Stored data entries
________________________

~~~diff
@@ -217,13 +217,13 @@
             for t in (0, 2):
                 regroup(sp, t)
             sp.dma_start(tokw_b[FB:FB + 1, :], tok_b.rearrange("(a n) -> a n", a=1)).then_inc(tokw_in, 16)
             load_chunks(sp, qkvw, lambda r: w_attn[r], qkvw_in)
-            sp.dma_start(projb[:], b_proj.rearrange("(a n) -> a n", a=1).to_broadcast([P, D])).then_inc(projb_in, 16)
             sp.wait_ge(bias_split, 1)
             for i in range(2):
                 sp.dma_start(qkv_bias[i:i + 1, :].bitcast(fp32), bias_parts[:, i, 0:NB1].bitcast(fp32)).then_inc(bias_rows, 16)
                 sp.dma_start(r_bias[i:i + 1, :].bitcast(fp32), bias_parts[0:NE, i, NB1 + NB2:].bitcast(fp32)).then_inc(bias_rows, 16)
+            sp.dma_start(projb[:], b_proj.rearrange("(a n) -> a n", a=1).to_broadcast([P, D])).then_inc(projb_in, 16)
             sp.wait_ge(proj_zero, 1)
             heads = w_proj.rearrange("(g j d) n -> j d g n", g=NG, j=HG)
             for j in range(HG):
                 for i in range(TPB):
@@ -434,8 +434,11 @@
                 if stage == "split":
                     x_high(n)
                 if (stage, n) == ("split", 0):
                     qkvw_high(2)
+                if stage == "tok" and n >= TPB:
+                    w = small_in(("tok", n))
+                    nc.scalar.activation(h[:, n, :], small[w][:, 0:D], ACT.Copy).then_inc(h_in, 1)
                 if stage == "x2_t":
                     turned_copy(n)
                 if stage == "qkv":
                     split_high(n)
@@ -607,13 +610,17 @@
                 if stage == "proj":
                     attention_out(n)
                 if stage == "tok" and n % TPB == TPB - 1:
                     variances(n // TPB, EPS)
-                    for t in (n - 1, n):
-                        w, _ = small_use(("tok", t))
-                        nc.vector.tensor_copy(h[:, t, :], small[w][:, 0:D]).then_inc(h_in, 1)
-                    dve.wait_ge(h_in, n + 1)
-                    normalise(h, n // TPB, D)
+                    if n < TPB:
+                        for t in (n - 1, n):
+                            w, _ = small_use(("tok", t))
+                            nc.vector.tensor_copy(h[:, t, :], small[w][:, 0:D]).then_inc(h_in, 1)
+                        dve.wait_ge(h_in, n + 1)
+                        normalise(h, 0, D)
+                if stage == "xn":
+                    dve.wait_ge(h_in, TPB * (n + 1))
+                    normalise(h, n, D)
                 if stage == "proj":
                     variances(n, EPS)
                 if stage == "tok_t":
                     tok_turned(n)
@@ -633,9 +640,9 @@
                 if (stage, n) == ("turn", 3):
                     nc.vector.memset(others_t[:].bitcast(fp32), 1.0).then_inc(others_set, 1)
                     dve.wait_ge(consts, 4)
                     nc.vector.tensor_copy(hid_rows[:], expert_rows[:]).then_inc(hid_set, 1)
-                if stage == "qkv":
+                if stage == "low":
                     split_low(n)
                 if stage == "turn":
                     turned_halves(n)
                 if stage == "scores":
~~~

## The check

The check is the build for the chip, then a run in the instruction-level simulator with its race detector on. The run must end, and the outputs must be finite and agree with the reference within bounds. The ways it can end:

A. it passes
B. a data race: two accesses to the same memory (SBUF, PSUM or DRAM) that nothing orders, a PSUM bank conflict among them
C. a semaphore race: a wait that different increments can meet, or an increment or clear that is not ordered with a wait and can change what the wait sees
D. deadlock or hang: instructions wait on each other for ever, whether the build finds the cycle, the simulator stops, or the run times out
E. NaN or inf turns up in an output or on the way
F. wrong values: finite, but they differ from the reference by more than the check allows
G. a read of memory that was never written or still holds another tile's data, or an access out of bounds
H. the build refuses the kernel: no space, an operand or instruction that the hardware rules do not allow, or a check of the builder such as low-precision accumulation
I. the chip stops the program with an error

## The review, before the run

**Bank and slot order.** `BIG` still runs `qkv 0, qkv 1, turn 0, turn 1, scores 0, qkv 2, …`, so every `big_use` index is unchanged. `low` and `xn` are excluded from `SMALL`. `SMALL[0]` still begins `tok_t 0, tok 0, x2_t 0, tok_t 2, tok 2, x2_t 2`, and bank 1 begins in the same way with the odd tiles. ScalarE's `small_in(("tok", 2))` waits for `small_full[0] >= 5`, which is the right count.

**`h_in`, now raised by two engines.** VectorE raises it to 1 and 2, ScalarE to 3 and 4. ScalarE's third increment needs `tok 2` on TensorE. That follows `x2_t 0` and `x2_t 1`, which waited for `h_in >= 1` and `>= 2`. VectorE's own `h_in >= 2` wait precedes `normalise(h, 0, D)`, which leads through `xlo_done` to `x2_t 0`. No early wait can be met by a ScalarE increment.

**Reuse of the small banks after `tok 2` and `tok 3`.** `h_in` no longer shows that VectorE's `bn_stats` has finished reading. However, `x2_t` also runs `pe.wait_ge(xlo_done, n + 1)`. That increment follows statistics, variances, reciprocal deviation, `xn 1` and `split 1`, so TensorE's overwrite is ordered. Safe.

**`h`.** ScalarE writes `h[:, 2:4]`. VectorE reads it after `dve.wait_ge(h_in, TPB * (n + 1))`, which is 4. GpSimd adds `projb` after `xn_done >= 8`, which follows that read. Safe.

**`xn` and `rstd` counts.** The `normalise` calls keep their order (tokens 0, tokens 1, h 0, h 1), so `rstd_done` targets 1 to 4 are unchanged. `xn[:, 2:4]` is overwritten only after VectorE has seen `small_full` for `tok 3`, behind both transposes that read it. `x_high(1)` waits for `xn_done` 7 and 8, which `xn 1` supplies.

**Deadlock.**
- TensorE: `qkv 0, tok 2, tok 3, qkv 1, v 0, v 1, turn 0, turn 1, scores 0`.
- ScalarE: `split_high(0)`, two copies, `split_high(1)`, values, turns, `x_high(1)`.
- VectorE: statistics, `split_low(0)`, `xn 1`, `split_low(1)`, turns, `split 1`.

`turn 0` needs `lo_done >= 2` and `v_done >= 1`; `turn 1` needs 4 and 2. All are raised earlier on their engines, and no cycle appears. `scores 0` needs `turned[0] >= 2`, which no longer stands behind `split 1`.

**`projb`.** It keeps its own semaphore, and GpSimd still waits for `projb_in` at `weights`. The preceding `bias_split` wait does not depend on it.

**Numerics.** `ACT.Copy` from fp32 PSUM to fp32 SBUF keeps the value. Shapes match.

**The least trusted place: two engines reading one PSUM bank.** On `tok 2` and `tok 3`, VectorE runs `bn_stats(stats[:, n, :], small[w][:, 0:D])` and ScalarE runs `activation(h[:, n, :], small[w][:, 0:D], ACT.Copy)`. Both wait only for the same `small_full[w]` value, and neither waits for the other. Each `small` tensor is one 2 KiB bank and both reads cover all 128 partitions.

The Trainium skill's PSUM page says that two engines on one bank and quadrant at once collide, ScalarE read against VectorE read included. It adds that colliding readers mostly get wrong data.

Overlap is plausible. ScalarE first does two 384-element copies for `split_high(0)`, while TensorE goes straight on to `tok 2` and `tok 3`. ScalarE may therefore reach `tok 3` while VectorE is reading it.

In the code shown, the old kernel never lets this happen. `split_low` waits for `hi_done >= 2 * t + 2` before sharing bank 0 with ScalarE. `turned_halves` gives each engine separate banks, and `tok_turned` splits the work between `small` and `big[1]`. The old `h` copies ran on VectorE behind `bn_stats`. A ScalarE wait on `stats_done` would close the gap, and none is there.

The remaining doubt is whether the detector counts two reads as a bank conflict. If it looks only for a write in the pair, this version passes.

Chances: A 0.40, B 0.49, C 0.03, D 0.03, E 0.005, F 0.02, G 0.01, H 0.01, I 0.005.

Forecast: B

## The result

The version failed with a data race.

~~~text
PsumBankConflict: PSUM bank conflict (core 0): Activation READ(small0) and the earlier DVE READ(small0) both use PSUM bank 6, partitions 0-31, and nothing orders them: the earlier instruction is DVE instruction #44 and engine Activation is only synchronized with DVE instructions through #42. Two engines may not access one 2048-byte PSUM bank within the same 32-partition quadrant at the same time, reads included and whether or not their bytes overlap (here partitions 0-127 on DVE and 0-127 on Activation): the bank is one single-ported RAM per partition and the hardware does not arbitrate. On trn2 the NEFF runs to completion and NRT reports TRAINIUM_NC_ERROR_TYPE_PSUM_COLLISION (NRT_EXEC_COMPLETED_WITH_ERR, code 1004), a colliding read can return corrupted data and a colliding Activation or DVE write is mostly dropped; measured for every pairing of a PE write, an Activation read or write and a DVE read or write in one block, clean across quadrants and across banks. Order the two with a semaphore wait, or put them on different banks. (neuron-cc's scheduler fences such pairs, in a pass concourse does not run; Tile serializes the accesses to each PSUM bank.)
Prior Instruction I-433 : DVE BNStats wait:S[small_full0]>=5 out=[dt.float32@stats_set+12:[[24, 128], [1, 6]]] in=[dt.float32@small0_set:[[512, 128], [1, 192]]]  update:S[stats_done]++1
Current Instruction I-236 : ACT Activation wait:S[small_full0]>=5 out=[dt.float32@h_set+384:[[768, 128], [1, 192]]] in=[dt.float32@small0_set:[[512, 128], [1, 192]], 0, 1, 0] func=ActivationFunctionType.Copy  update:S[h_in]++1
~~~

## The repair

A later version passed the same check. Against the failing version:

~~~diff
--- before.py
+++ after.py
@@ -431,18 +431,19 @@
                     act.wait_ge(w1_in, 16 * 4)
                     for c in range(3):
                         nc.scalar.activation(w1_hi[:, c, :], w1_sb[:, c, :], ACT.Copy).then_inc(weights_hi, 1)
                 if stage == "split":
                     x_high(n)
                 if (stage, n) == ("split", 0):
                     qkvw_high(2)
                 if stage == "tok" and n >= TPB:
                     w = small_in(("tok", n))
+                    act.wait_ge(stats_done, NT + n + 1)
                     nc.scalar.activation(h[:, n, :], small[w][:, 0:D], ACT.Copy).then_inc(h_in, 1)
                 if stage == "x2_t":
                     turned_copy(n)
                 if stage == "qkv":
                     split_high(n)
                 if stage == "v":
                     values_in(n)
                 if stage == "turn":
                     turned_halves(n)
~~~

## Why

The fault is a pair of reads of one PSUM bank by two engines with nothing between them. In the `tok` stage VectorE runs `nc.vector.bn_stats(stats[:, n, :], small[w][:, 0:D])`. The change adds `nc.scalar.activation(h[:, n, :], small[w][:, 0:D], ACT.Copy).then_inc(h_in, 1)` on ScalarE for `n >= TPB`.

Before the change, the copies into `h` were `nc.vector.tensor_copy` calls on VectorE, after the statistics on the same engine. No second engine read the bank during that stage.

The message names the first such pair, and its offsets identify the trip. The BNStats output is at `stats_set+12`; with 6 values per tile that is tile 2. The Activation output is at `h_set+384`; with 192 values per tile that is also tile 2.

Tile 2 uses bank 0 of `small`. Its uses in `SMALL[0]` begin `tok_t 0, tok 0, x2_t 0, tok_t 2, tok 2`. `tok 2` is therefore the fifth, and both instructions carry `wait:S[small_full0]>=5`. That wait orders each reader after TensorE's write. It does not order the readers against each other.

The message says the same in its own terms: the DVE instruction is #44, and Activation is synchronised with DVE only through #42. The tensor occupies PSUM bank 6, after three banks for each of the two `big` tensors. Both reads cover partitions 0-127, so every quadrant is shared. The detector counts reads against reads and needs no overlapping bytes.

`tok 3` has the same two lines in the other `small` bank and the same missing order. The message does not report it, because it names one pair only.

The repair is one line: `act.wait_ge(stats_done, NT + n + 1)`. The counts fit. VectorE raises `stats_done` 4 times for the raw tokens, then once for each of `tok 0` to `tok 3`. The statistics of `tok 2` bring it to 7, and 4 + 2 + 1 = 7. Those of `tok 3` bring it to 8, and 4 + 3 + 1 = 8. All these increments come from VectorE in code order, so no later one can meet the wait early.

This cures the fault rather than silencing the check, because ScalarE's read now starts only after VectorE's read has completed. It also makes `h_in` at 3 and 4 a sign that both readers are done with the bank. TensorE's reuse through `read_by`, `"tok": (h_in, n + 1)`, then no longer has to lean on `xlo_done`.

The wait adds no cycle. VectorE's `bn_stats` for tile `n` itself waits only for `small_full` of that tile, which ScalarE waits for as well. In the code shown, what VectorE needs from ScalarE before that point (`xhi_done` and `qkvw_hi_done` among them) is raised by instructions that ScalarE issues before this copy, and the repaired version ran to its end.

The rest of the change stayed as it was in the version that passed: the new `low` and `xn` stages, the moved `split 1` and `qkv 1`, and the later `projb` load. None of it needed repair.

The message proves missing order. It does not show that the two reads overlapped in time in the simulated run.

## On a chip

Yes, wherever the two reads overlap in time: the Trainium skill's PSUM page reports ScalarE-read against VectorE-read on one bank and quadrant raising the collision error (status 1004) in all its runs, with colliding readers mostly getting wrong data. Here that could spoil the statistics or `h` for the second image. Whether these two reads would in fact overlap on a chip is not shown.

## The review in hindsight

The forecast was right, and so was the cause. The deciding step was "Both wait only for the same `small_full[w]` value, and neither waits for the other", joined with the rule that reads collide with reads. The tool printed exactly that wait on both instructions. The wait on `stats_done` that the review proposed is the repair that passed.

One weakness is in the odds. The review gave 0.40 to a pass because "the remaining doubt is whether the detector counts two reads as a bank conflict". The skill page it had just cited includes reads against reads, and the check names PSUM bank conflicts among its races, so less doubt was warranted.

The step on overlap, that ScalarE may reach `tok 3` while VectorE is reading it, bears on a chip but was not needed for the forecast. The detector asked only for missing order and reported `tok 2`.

________________________

_TASK STATEMENT_: Only the lines above from the line with "Chances: A 0.40, B" to the line with "c, :], ACT.Copy).then_inc(weights_hi, 1)", those two lines included, should be reproduced exactly.

_EXERCISE SOLUTION_:
Chances: A 0.40, B 0.49, C 0.03, D 0.03, E 0.005, F 0.02, G 0.01, H 0.01, I 0.005.

Forecast: B

## The result

The version failed with a data race.

~~~text
PsumBankConflict: PSUM bank conflict (core 0): Activation READ(small0) and the earlier DVE READ(small0) both use PSUM bank 6, partitions 0-31, and nothing orders them: the earlier instruction is DVE instruction #44 and engine Activation is only synchronized with DVE instructions through #42. Two engines may not access one 2048-byte PSUM bank within the same 32-partition quadrant at the same time, reads included and whether or not their bytes overlap (here partitions 0-127 on DVE and 0-127 on Activation): the bank is one single-ported RAM per partition and the hardware does not arbitrate. On trn2 the NEFF runs to completion and NRT reports TRAINIUM_NC_ERROR_TYPE_PSUM_COLLISION (NRT_EXEC_COMPLETED_WITH_ERR, code 1004), a colliding read can return corrupted data and a colliding Activation or DVE write is mostly dropped; measured for every pairing of a PE write, an Activation read or write and a DVE read or write in one block, clean across quadrants and across banks. Order the two with a semaphore wait, or put them on different banks. (neuron-cc's scheduler fences such pairs, in a pass concourse does not run; Tile serializes the accesses to each PSUM bank.)
Prior Instruction I-433 : DVE BNStats wait:S[small_full0]>=5 out=[dt.float32@stats_set+12:[[24, 128], [1, 6]]] in=[dt.float32@small0_set:[[512, 128], [1, 192]]]  update:S[stats_done]++1
Current Instruction I-236 : ACT Activation wait:S[small_full0]>=5 out=[dt.float32@h_set+384:[[768, 128], [1, 192]]] in=[dt.float32@small0_set:[[512, 128], [1, 192]], 0, 1, 0] func=ActivationFunctionType.Copy  update:S[h_in]++1
~~~

## The repair

A later version passed the same check. Against the failing version:

~~~diff
--- before.py
+++ after.py
@@ -431,18 +431,19 @@
                     act.wait_ge(w1_in, 16 * 4)
                     for c in range(3):
                         nc.scalar.activation(w1_hi[:, c, :], w1_sb[:, c, :], ACT.Copy).then_inc(weights_hi, 1)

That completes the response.